● **Problem details**:
Beneath this task are records; print exactly the stretch of them from the line with "(119 more changed lines are left out.)" through the line with "to 450 us |", both ends included.

● **Stored data**:
════════════════
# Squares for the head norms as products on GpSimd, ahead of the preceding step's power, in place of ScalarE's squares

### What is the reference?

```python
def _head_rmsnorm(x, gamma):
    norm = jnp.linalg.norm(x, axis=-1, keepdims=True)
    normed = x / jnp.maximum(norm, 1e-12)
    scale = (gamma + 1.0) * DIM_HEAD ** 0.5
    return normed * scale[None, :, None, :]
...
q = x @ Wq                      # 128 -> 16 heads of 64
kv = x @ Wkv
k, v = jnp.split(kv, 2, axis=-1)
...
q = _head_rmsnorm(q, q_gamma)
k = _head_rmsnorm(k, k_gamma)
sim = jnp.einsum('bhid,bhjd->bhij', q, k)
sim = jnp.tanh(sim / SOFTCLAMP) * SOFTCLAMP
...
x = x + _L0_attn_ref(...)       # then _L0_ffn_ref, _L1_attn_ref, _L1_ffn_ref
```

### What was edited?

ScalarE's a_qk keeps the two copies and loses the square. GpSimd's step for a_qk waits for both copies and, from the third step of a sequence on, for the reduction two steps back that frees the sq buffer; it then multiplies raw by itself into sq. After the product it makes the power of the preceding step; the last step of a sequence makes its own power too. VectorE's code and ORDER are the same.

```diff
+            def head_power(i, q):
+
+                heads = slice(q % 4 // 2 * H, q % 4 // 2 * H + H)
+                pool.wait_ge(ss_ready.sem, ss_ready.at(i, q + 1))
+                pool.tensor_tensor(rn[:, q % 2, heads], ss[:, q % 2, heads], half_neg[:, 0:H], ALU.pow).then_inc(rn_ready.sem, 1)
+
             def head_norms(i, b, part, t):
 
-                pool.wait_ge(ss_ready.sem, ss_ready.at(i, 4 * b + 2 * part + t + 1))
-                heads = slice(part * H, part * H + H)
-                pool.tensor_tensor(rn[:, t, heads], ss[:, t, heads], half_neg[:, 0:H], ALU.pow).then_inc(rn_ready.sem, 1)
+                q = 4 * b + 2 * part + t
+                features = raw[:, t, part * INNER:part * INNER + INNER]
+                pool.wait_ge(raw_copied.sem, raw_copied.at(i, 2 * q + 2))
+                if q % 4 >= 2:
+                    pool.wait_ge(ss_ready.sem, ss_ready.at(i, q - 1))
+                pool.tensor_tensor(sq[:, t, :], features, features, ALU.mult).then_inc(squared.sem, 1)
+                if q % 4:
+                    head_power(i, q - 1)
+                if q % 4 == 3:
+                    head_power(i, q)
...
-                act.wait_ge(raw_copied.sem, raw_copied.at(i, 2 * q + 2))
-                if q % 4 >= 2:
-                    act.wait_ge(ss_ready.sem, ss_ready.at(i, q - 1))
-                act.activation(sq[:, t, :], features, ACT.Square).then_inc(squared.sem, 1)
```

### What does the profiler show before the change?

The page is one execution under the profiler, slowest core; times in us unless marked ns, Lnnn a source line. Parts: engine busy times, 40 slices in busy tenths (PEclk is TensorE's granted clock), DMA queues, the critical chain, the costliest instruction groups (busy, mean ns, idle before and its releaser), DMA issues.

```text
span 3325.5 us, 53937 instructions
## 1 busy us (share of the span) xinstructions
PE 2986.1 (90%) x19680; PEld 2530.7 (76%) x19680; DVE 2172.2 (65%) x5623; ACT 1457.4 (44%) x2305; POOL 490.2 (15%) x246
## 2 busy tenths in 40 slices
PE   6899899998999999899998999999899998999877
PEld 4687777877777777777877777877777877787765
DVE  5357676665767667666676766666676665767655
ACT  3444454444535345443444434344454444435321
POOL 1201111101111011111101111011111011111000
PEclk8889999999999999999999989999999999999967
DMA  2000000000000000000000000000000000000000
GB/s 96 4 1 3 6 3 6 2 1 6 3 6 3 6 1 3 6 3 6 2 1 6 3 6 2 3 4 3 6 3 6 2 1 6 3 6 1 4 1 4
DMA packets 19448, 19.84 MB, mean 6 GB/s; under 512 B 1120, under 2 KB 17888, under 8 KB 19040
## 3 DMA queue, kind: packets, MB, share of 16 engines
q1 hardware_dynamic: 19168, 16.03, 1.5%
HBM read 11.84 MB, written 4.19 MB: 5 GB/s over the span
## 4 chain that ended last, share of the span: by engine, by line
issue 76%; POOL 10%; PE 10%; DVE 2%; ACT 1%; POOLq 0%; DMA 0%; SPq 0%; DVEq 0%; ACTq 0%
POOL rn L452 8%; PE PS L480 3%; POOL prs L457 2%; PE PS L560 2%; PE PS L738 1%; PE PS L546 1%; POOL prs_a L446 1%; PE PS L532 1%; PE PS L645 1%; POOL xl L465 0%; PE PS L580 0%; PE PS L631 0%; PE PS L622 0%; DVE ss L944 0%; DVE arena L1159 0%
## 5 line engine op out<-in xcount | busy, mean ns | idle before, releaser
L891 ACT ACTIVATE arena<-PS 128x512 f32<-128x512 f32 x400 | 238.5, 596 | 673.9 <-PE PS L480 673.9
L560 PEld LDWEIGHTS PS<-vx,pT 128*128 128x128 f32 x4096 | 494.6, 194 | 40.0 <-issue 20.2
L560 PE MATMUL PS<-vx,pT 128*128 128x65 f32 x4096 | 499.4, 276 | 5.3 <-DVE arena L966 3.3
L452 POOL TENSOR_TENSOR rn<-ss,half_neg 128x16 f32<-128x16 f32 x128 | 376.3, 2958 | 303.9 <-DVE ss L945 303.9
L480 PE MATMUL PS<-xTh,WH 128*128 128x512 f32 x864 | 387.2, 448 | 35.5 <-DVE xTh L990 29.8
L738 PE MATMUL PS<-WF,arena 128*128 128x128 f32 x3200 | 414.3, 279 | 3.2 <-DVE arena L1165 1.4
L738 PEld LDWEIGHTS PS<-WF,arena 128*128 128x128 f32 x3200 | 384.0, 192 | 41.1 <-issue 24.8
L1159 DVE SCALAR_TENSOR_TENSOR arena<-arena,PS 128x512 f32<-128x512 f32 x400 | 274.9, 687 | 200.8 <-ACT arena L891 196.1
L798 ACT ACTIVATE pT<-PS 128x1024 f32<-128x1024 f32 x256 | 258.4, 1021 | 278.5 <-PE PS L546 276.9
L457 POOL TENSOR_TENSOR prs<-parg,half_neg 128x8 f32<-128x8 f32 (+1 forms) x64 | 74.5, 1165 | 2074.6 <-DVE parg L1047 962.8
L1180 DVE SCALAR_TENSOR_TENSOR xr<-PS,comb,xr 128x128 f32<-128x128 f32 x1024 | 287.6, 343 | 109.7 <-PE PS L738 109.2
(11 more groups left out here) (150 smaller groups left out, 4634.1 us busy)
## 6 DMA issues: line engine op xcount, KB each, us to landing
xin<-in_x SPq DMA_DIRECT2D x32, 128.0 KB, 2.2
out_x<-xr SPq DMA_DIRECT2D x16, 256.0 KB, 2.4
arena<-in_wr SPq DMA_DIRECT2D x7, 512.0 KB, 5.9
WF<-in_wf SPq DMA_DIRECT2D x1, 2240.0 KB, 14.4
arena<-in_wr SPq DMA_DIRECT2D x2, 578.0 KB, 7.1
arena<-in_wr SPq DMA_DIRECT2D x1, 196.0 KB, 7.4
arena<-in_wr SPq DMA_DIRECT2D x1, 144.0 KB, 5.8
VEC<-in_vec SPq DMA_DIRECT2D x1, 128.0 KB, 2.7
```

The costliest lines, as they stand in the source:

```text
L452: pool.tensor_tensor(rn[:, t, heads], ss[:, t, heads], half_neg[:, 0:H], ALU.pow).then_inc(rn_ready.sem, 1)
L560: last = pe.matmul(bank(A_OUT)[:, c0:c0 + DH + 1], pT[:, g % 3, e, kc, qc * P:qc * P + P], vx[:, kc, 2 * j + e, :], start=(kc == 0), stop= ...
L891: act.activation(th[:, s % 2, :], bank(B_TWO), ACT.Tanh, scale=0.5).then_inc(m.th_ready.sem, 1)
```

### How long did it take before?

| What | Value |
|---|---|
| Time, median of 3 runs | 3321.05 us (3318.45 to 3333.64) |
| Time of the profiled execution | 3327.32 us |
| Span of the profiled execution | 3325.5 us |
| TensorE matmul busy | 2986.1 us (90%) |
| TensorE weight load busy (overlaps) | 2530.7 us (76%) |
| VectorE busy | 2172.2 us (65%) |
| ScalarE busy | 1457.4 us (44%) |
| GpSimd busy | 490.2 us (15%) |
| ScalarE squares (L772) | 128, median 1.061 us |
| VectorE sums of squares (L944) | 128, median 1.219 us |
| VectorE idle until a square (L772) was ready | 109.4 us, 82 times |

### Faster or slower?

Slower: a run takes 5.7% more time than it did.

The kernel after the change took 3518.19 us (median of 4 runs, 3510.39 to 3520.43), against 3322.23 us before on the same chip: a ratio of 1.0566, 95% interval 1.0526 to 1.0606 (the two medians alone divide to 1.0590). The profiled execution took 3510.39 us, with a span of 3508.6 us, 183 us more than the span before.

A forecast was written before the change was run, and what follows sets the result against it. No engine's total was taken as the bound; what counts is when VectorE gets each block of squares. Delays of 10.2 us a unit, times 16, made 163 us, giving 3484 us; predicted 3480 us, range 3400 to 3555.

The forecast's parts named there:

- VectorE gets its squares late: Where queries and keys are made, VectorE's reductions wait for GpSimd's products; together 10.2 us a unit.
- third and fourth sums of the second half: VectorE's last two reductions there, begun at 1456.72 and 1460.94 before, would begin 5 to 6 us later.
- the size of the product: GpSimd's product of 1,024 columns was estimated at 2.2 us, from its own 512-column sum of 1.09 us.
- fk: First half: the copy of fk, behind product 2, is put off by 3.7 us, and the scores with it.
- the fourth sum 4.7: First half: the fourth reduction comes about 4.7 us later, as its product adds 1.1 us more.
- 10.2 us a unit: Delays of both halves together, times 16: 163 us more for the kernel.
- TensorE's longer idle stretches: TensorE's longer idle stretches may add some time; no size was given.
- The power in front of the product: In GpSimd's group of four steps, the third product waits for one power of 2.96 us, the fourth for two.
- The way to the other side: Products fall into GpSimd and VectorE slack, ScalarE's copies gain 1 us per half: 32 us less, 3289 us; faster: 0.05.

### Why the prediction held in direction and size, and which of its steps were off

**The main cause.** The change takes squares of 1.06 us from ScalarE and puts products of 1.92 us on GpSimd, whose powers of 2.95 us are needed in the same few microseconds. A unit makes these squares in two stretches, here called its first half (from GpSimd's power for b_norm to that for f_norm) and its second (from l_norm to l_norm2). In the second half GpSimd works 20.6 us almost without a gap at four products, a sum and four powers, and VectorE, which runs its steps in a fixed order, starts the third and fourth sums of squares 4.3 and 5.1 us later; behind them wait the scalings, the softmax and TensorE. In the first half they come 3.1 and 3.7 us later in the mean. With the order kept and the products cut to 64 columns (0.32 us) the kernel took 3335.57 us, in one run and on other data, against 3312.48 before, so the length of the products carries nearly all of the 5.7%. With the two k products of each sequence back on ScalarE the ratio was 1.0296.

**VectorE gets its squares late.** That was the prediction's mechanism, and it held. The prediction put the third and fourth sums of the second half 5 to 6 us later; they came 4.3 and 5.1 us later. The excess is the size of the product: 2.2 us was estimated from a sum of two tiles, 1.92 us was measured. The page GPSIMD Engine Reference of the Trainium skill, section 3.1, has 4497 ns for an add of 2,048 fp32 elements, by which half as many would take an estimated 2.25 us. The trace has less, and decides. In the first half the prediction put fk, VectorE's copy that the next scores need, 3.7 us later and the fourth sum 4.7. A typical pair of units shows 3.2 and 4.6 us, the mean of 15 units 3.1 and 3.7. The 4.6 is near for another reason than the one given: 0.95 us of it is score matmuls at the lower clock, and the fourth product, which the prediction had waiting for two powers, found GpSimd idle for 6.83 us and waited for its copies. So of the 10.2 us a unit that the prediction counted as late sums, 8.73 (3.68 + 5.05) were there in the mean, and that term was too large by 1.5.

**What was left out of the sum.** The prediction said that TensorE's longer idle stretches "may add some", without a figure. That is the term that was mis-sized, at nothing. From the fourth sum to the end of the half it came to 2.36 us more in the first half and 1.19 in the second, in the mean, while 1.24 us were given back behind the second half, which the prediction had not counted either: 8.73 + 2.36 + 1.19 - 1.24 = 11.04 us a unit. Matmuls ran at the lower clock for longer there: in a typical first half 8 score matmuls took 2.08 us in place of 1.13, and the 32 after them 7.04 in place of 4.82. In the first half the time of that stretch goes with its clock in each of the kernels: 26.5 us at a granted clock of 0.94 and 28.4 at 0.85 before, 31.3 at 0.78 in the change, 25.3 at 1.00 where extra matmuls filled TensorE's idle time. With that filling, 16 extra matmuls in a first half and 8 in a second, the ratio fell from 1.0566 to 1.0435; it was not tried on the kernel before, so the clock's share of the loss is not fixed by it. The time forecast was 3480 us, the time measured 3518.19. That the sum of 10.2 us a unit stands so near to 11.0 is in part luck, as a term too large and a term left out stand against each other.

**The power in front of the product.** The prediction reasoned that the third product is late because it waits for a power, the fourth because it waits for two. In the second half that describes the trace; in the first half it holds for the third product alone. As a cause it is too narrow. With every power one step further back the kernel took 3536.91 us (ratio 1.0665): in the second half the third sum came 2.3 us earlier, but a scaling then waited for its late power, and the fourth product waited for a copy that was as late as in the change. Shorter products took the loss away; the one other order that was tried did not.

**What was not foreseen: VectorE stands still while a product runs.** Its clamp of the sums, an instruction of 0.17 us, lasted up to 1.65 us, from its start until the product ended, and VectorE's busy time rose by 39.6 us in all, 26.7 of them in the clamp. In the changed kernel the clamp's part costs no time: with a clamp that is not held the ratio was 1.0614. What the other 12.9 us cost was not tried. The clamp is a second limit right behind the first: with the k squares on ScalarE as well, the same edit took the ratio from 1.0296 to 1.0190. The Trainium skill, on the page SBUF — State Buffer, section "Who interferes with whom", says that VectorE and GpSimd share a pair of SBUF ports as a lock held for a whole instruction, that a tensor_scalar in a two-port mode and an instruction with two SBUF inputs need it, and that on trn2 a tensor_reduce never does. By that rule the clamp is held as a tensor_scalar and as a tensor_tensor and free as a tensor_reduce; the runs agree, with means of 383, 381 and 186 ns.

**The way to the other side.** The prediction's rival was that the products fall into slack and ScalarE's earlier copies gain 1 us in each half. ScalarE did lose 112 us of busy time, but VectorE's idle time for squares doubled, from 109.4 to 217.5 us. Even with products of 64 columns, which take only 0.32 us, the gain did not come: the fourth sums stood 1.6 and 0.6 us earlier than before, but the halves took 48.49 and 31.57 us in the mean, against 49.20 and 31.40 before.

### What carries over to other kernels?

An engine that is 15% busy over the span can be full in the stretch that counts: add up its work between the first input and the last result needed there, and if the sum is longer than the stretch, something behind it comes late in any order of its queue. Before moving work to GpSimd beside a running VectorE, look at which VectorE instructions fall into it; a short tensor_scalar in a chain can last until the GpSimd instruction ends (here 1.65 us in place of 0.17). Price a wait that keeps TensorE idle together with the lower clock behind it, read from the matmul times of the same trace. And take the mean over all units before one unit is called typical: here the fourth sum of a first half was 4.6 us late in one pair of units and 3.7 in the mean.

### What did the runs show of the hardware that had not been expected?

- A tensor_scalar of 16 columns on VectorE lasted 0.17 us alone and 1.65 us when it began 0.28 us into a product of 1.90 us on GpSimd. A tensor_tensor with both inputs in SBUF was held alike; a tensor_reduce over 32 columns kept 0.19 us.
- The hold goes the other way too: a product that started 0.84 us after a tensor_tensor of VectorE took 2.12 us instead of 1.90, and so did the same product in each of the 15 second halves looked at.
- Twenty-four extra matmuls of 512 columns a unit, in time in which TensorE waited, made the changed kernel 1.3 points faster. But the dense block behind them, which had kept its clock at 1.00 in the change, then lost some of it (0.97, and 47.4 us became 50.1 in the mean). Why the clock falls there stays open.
════════════════
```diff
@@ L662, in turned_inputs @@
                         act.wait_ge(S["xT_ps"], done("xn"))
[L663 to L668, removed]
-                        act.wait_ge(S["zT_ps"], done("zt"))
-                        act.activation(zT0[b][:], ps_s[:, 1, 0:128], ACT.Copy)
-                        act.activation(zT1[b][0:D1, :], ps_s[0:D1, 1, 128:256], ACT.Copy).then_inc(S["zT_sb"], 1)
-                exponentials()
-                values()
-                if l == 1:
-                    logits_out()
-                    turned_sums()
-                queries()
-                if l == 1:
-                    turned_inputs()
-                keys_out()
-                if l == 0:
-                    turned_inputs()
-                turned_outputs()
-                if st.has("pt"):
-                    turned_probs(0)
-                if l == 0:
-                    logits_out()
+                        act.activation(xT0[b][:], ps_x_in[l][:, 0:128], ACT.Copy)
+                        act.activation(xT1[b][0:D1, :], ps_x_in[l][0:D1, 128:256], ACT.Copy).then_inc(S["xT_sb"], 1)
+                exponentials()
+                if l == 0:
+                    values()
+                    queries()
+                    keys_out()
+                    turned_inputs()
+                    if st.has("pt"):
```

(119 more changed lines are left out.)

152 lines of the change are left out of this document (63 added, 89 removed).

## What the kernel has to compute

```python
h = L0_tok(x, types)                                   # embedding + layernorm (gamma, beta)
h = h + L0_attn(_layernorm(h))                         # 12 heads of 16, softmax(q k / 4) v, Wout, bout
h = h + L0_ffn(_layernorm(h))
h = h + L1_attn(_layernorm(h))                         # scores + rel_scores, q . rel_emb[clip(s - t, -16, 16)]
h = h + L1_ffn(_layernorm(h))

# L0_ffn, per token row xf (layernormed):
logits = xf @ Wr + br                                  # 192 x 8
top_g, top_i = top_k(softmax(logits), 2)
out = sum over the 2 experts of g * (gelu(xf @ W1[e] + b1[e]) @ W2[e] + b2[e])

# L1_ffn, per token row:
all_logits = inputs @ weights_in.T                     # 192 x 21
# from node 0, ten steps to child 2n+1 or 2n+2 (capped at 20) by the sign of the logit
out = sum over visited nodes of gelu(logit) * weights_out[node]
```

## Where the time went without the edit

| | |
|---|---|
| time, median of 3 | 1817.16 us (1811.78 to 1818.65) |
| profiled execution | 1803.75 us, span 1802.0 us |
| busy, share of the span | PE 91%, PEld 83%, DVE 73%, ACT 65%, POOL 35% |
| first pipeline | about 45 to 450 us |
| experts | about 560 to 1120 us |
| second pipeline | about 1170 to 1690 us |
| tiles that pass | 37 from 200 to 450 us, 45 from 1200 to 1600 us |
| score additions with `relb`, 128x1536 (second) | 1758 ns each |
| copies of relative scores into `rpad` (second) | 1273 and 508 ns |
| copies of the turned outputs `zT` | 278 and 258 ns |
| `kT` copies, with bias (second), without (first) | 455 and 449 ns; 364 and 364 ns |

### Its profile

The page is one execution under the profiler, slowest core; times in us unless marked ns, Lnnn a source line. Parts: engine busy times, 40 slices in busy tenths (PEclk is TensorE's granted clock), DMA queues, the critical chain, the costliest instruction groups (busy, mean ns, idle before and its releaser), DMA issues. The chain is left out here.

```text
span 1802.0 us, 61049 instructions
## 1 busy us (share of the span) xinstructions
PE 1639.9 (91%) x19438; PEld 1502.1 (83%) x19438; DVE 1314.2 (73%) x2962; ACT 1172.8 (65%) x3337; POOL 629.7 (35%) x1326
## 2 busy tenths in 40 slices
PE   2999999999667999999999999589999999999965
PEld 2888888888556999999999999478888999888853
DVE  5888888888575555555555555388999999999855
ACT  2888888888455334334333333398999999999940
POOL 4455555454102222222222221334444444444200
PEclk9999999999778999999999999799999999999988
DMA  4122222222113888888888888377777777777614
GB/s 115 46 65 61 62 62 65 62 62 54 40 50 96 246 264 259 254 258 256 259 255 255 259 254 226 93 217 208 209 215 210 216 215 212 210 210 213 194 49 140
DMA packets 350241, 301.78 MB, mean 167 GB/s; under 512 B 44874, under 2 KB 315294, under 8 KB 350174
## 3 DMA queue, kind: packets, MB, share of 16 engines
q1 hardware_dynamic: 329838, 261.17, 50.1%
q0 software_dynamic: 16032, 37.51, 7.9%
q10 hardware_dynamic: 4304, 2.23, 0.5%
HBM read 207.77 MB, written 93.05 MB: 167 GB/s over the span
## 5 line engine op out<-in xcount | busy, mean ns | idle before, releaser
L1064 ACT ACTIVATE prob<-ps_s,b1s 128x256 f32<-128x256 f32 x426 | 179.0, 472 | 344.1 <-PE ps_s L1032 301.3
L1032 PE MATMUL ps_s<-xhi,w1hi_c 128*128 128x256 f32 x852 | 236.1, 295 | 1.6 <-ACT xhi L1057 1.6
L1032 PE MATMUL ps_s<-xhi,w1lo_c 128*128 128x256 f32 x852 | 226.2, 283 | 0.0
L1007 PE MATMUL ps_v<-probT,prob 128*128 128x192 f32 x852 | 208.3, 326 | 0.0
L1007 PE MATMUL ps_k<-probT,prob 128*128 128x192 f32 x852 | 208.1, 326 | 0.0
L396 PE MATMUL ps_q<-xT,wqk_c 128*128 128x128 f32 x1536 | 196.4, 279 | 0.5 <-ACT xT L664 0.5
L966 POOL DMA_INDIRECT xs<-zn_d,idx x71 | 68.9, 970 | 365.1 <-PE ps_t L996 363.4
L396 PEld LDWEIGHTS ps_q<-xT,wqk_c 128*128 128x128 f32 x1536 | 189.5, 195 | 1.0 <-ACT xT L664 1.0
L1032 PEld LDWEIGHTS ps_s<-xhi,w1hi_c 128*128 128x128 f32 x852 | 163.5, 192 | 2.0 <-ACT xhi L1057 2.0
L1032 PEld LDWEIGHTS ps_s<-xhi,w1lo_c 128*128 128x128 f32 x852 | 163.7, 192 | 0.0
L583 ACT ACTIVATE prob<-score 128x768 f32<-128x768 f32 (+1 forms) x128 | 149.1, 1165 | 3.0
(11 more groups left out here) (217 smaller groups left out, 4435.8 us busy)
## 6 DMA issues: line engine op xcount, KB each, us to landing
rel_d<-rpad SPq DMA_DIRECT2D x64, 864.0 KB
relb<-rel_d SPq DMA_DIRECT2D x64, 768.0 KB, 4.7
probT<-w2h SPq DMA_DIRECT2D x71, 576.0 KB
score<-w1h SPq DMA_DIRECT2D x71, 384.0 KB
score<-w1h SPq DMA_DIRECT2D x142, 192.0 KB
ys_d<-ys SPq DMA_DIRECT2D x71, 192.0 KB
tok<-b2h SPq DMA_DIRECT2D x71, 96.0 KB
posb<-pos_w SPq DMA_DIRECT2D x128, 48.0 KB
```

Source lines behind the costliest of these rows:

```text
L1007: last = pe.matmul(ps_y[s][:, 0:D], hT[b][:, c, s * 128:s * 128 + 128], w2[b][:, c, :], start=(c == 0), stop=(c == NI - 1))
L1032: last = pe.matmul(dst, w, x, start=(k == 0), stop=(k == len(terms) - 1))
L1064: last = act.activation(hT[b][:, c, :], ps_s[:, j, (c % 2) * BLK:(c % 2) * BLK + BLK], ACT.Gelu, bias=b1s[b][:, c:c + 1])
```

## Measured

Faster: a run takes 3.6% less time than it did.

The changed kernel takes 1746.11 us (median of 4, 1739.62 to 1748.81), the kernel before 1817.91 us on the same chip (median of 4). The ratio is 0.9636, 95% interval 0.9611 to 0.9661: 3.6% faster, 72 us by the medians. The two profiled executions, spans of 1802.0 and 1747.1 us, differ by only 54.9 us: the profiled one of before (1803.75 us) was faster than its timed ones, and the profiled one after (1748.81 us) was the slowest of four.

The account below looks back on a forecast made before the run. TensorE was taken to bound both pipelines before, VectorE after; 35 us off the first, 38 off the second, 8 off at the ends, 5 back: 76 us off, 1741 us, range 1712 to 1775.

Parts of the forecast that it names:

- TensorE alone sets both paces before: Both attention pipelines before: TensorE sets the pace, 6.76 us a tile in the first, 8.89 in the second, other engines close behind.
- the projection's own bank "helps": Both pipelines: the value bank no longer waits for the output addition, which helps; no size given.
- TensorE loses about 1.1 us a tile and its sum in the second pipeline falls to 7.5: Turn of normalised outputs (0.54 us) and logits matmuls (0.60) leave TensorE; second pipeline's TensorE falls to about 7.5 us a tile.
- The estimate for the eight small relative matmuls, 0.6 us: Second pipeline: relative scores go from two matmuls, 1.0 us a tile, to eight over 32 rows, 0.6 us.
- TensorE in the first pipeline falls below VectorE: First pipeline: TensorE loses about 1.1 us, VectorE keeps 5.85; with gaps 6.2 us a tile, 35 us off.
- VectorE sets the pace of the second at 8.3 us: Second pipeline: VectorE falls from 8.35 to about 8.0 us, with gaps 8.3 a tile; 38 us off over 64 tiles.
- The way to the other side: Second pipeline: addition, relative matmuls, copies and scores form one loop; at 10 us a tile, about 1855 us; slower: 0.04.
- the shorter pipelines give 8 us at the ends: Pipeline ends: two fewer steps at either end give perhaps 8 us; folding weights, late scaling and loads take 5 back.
════════════════
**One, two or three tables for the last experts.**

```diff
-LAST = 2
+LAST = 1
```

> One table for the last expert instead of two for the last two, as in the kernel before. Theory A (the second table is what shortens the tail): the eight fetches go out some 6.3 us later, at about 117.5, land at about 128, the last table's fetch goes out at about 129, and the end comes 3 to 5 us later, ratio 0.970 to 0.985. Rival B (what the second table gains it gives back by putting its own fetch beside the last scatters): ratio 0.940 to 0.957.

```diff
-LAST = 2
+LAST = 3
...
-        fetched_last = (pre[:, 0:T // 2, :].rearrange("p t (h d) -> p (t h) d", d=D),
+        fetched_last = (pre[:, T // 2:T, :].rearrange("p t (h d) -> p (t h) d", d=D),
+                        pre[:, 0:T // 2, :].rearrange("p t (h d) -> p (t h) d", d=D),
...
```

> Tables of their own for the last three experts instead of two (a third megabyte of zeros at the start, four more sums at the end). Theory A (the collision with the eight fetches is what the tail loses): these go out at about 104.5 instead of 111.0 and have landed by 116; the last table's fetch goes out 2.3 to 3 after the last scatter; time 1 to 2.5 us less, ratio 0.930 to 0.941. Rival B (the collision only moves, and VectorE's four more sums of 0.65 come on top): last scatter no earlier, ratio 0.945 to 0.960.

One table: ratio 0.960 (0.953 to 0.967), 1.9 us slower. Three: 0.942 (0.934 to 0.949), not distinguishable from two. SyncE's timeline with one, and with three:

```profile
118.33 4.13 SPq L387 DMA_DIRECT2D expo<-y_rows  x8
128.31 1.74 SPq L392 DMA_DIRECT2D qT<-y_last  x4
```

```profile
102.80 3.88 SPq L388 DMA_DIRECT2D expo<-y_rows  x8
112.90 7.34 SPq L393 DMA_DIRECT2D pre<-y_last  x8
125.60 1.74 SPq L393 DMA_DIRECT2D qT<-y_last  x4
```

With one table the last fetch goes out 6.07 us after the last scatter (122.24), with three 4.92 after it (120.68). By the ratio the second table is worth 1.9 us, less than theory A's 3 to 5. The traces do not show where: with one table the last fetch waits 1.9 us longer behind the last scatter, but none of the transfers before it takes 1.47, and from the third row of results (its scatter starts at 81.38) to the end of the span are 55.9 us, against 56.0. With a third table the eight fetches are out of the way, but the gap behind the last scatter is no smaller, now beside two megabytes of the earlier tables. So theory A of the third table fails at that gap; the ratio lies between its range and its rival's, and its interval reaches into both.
════════════════
● **Solution to the problem**:
(119 more changed lines are left out.)

152 lines of the change are left out of this document (63 added, 89 removed).

## What the kernel has to compute

```python
h = L0_tok(x, types)                                   # embedding + layernorm (gamma, beta)
h = h + L0_attn(_layernorm(h))                         # 12 heads of 16, softmax(q k / 4) v, Wout, bout
h = h + L0_ffn(_layernorm(h))
h = h + L1_attn(_layernorm(h))                         # scores + rel_scores, q . rel_emb[clip(s - t, -16, 16)]
h = h + L1_ffn(_layernorm(h))

# L0_ffn, per token row xf (layernormed):
logits = xf @ Wr + br                                  # 192 x 8
top_g, top_i = top_k(softmax(logits), 2)
out = sum over the 2 experts of g * (gelu(xf @ W1[e] + b1[e]) @ W2[e] + b2[e])

# L1_ffn, per token row:
all_logits = inputs @ weights_in.T                     # 192 x 21
# from node 0, ten steps to child 2n+1 or 2n+2 (capped at 20) by the sign of the logit
out = sum over visited nodes of gelu(logit) * weights_out[node]
```

## Where the time went without the edit

| | |
|---|---|
| time, median of 3 | 1817.16 us (1811.78 to 1818.65) |
| profiled execution | 1803.75 us, span 1802.0 us |
| busy, share of the span | PE 91%, PEld 83%, DVE 73%, ACT 65%, POOL 35% |
| first pipeline | about 45 to 450 us |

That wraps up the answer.